Additionally, they write, "The net reduction in the number of false-positives based on the MRI model, compared with having to perform a biopsy in all patients with positive MRI results, was equivalent to performing 18 fewer unnecessary biopsies per 100 men, with no increase in the number of clinically significant prostate cancer left undiagnosed."
"Currently, multiparametric MRI is often considered a singular diagnostic tool in prostate cancer detection. Our study, however, shows that it has to be seen in a broader context," Dr Turkbey and lead study author, Sherif Mehralivand, MD, also from NCI, told Medscape Medical News in a joint email. "Its main benefit is not the increased detection of cancer but rather the reduction of false-positive results and unnecessary biopsies."
Its main benefit is not the increased detection of cancer but rather the reduction of false-positive results and unnecessary biopsies. Dr Baris Turkbey and Dr Sherif Mehralivand
Dr Turkbey and Dr Mehralivand believe these attributes represent "an important step towards potential solution of the overdetection and overtreatment issue in the PSA screening era."
They also explained the importance of the PI-RADSv2.
"We…think that PI-RADSv2 will improve standardization in reporting of multiparametric MRI scans in the near future," they said.
The authors noted that these guidelines "have been perceived very well by the radiologic and urologic community" and are based on a "broader consensus" than was version 1 of the document, which was mainly a product of European institutions; the version 2 steering committee involves a mix of US and European experts.
"Like many new standardization systems, Pi-RADSv2 has its own limitations, and radiologist experts from all over the world have been working together with urologists to optimize this system," they added.

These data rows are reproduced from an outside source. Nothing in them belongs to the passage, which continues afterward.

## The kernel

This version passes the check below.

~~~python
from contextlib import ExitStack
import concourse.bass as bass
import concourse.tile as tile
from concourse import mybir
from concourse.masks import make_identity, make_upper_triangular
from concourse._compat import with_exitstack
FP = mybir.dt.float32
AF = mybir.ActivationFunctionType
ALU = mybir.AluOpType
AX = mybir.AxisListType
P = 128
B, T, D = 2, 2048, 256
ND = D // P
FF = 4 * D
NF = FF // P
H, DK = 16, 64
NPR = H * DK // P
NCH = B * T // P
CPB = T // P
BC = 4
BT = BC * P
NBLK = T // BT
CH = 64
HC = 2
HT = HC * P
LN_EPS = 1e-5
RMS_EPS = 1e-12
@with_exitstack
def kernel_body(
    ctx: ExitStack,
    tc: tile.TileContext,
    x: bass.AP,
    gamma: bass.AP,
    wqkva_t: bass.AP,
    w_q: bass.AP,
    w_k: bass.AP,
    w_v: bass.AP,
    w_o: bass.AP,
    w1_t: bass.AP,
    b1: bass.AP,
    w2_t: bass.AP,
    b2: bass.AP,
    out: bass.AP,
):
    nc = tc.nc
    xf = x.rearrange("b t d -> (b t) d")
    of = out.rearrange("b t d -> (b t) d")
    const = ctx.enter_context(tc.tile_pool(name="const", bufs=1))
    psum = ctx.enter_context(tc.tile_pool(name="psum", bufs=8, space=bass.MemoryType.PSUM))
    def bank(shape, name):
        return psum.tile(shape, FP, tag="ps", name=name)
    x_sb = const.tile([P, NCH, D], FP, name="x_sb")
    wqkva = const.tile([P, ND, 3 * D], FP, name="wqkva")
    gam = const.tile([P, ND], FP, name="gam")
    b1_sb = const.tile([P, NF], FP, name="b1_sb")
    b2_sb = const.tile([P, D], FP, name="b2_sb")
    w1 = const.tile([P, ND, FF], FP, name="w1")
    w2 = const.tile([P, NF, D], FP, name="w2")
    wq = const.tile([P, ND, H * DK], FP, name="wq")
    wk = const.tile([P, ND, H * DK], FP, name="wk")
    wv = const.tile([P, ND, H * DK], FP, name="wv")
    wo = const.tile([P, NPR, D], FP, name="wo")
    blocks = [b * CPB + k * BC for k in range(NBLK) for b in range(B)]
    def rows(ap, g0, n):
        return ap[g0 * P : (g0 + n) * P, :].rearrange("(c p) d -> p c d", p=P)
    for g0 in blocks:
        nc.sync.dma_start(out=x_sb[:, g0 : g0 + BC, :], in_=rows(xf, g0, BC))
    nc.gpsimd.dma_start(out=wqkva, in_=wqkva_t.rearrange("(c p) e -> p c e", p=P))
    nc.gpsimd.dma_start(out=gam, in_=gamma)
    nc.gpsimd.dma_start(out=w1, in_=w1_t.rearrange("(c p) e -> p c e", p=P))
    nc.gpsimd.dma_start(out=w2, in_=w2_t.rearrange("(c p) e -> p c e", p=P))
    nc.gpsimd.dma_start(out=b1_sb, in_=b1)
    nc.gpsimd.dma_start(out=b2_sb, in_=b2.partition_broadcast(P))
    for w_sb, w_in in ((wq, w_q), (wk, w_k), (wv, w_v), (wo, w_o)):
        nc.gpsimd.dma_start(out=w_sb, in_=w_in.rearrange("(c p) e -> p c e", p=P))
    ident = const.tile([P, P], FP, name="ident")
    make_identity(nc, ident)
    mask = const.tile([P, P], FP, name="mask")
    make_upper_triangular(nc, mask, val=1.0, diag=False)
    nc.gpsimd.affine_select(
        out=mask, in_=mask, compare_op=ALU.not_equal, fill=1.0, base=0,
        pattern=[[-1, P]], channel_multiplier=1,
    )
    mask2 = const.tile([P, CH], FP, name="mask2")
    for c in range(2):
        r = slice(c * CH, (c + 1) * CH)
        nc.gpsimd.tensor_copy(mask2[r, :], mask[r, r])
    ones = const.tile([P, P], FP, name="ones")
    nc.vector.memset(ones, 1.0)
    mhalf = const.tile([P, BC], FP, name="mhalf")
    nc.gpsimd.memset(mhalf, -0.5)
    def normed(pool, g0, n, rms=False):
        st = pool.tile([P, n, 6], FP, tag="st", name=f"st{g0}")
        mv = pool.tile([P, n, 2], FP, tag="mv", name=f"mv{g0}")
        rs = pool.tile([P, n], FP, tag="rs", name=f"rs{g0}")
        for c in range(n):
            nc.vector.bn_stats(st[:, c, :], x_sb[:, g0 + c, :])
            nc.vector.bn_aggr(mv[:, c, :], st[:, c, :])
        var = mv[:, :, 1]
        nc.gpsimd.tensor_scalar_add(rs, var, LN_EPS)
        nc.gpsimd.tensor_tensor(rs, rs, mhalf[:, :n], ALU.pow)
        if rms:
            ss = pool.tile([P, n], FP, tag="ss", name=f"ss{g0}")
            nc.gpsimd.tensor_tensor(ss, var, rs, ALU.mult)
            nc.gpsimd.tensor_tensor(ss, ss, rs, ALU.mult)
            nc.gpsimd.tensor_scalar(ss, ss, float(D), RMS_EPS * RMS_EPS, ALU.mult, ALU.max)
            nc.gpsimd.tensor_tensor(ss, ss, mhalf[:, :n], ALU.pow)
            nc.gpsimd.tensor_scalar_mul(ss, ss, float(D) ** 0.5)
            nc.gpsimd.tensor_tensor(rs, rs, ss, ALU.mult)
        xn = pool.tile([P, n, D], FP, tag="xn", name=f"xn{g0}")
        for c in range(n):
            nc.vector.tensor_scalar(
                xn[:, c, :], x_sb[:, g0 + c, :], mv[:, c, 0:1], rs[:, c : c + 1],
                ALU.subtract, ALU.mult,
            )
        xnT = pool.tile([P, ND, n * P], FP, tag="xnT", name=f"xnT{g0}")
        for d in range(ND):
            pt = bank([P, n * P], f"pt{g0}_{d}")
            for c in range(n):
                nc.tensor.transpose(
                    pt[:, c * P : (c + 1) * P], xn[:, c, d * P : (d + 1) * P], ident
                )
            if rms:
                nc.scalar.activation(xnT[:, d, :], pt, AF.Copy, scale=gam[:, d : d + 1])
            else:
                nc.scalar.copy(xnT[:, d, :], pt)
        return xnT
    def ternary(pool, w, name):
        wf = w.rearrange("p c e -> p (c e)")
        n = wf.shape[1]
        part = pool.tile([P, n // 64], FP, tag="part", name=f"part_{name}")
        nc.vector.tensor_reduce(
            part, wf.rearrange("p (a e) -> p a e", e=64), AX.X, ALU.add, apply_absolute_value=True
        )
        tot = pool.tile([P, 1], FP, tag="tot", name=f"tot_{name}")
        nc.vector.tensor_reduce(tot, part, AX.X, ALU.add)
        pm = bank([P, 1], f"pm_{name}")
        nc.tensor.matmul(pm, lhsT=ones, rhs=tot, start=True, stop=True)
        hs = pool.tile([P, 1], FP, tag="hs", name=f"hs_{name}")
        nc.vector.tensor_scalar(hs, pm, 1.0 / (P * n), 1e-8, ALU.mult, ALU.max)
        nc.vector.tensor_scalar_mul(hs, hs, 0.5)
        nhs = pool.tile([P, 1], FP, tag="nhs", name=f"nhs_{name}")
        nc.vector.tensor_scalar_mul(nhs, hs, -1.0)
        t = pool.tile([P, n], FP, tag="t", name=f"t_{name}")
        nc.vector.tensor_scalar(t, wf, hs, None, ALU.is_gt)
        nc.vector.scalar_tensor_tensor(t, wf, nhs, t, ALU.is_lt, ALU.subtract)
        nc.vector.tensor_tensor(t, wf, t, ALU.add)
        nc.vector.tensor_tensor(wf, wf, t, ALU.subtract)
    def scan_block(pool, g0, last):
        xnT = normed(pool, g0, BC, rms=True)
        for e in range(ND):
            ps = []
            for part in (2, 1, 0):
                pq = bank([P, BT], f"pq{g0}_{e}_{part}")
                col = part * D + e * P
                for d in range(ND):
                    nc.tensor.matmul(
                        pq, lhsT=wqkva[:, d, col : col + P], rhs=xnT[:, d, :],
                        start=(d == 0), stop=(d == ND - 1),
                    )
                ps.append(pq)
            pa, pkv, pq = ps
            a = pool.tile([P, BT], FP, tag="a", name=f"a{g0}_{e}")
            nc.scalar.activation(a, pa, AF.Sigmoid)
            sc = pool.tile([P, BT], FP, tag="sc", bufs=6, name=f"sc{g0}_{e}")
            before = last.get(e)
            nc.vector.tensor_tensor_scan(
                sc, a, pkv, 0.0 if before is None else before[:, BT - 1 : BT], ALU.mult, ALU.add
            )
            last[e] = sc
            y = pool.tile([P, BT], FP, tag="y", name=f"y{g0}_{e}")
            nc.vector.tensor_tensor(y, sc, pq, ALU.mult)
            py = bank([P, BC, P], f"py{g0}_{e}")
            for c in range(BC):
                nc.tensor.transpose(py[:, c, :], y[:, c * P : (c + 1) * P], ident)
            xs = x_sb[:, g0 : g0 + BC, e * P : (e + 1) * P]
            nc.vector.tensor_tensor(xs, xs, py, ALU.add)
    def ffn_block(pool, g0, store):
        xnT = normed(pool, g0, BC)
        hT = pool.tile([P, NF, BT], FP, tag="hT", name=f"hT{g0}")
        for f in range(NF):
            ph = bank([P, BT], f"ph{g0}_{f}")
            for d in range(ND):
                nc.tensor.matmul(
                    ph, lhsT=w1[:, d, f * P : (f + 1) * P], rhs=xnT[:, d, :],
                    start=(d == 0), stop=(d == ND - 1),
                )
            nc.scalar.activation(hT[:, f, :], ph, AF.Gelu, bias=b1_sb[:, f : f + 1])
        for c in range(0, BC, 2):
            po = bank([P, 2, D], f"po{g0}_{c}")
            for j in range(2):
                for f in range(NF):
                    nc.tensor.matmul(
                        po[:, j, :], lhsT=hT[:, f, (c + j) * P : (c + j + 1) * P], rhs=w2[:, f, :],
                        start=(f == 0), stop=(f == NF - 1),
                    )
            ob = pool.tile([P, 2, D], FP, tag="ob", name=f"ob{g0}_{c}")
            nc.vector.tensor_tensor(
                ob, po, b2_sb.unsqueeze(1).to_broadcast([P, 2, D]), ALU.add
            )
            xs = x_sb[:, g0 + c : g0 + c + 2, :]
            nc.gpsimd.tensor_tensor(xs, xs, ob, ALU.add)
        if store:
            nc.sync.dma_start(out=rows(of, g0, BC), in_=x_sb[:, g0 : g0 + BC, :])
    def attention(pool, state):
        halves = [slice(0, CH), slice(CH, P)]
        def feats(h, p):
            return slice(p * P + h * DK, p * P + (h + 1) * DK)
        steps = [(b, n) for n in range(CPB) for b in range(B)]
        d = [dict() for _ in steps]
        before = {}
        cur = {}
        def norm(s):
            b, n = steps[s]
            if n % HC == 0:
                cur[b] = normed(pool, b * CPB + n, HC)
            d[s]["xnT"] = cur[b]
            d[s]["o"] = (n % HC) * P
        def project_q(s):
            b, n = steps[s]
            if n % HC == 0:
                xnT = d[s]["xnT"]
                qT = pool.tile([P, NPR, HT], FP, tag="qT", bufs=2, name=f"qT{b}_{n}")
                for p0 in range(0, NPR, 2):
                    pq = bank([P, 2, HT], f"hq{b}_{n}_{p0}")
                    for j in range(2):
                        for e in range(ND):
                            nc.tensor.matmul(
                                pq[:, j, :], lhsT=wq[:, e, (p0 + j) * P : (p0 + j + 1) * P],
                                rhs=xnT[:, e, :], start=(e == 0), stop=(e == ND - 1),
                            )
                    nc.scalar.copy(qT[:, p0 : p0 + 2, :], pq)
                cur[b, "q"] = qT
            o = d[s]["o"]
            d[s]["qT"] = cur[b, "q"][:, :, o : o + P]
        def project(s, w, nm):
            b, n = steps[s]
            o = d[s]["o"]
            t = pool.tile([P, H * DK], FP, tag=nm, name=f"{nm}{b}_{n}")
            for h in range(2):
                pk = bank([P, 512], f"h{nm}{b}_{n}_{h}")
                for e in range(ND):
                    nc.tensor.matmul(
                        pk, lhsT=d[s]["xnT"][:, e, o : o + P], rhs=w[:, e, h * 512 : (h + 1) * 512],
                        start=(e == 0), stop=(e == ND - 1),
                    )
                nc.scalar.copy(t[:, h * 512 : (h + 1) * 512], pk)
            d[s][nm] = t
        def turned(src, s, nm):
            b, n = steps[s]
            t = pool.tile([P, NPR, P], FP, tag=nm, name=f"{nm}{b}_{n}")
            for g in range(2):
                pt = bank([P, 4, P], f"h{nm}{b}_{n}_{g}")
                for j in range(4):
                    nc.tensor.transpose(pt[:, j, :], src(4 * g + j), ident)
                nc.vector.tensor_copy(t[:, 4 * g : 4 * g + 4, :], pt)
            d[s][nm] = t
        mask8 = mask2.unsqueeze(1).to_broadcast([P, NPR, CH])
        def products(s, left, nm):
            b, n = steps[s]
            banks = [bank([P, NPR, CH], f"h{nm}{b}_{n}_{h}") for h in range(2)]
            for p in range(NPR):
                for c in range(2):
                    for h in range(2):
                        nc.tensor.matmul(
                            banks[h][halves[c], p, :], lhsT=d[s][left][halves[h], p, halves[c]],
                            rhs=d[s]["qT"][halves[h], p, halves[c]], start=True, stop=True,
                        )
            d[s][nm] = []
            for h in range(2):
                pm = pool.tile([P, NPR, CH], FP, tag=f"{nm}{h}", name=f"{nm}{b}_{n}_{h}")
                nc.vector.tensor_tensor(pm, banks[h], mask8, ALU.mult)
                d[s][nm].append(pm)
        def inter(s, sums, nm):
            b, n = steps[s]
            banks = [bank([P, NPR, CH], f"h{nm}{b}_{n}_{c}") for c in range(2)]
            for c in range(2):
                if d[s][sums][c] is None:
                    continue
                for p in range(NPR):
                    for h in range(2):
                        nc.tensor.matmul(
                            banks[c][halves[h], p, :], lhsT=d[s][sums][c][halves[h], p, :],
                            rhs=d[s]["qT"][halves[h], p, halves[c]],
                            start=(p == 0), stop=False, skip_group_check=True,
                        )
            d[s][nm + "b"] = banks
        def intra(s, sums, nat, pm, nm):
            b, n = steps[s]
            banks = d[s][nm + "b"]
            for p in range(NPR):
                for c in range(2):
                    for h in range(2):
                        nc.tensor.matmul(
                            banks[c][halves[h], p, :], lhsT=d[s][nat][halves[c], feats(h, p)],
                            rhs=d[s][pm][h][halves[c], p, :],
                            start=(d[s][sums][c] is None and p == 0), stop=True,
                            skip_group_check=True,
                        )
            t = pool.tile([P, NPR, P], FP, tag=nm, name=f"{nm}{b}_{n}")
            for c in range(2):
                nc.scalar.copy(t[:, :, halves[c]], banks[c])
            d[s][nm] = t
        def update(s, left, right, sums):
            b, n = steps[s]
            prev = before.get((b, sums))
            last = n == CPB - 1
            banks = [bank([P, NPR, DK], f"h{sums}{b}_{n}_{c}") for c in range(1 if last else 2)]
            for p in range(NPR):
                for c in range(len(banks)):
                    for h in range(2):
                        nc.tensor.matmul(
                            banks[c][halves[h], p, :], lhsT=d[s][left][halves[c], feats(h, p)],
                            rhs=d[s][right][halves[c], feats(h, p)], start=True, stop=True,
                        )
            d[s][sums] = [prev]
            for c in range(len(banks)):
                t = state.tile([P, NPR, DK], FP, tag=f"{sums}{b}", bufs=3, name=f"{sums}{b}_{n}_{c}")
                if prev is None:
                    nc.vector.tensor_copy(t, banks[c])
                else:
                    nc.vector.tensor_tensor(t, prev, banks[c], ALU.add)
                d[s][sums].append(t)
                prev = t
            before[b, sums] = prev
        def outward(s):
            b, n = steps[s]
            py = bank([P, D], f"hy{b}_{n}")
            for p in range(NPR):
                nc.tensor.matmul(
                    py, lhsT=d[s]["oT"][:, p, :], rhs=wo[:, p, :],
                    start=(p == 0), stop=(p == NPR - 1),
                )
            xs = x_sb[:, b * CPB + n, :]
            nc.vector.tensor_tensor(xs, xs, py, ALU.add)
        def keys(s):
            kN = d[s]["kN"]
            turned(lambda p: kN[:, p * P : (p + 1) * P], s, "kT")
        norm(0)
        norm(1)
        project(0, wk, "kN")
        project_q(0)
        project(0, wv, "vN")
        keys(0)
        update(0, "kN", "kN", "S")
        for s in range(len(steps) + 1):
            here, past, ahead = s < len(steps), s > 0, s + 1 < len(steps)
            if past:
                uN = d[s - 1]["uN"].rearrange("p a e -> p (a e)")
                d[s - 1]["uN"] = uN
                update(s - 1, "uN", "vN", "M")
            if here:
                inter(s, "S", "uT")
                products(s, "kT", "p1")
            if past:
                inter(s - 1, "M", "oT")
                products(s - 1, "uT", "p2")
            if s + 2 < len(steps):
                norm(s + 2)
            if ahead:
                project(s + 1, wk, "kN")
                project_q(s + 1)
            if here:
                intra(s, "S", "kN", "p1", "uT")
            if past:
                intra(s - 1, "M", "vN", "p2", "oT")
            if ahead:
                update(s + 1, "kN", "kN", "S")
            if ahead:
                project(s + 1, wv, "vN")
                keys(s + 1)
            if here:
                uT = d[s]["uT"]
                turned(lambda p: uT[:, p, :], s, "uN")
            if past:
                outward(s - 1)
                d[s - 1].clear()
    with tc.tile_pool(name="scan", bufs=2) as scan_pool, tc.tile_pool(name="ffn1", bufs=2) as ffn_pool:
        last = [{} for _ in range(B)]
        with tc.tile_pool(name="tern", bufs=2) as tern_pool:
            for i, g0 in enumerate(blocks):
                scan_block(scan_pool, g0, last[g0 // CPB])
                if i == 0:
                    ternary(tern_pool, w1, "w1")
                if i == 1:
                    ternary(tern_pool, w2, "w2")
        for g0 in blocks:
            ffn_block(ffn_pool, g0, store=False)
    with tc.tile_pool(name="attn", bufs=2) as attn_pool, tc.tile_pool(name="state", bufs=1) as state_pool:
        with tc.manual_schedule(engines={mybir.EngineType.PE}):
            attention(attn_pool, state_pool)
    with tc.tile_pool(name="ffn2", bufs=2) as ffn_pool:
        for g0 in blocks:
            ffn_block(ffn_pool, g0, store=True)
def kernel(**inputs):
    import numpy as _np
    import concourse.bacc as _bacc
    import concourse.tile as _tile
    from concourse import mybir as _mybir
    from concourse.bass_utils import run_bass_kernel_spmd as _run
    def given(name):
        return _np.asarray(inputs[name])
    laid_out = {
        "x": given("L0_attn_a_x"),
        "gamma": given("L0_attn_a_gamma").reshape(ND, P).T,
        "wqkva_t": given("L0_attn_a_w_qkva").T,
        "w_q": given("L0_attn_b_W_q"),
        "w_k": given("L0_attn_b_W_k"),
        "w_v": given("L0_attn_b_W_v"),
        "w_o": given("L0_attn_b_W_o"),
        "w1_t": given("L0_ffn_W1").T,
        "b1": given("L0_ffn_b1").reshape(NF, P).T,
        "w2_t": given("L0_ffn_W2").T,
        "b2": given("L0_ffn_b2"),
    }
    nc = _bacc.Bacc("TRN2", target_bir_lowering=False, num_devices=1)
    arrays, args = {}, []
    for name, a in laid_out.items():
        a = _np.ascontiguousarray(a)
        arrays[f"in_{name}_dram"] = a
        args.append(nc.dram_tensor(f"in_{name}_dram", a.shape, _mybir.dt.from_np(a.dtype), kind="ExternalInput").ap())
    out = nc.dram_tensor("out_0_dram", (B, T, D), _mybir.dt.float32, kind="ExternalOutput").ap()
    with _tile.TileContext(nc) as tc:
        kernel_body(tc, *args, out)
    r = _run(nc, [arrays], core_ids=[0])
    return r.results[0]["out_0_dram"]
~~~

Other MRI Research Other teams have investigated use of MRI in the context of prostate cancer risk assessment, as reported by Medscape Medical News. And multiple prediction models include the imaging.
"The model we propose produces results comparable with those previously reported," say the current study authors.
One effort (Eur Urol. 2017;72:888-896) was very much akin to the development cohort in the current study. But it suffers from not having been validated in another cohort and not having used the latest version of PI-RADS, the current study authors say.
They also point out a limitation of their own study: that patients with negative MRI results did not undergo biopsies, which could contribute to "verification bias." But, historically, the likelihood of a clinically significant prostate cancer in patients with negative MRI findings is "low"; thus, those men are unlikely to benefit from a biopsy, they say.
The new MRI risk assessment model should be used in other medical centers, say the authors, for further prospective validation.
The study was funded by the National Cancer Institute. Two investigators report financial ties to corporate divisions of Phillips.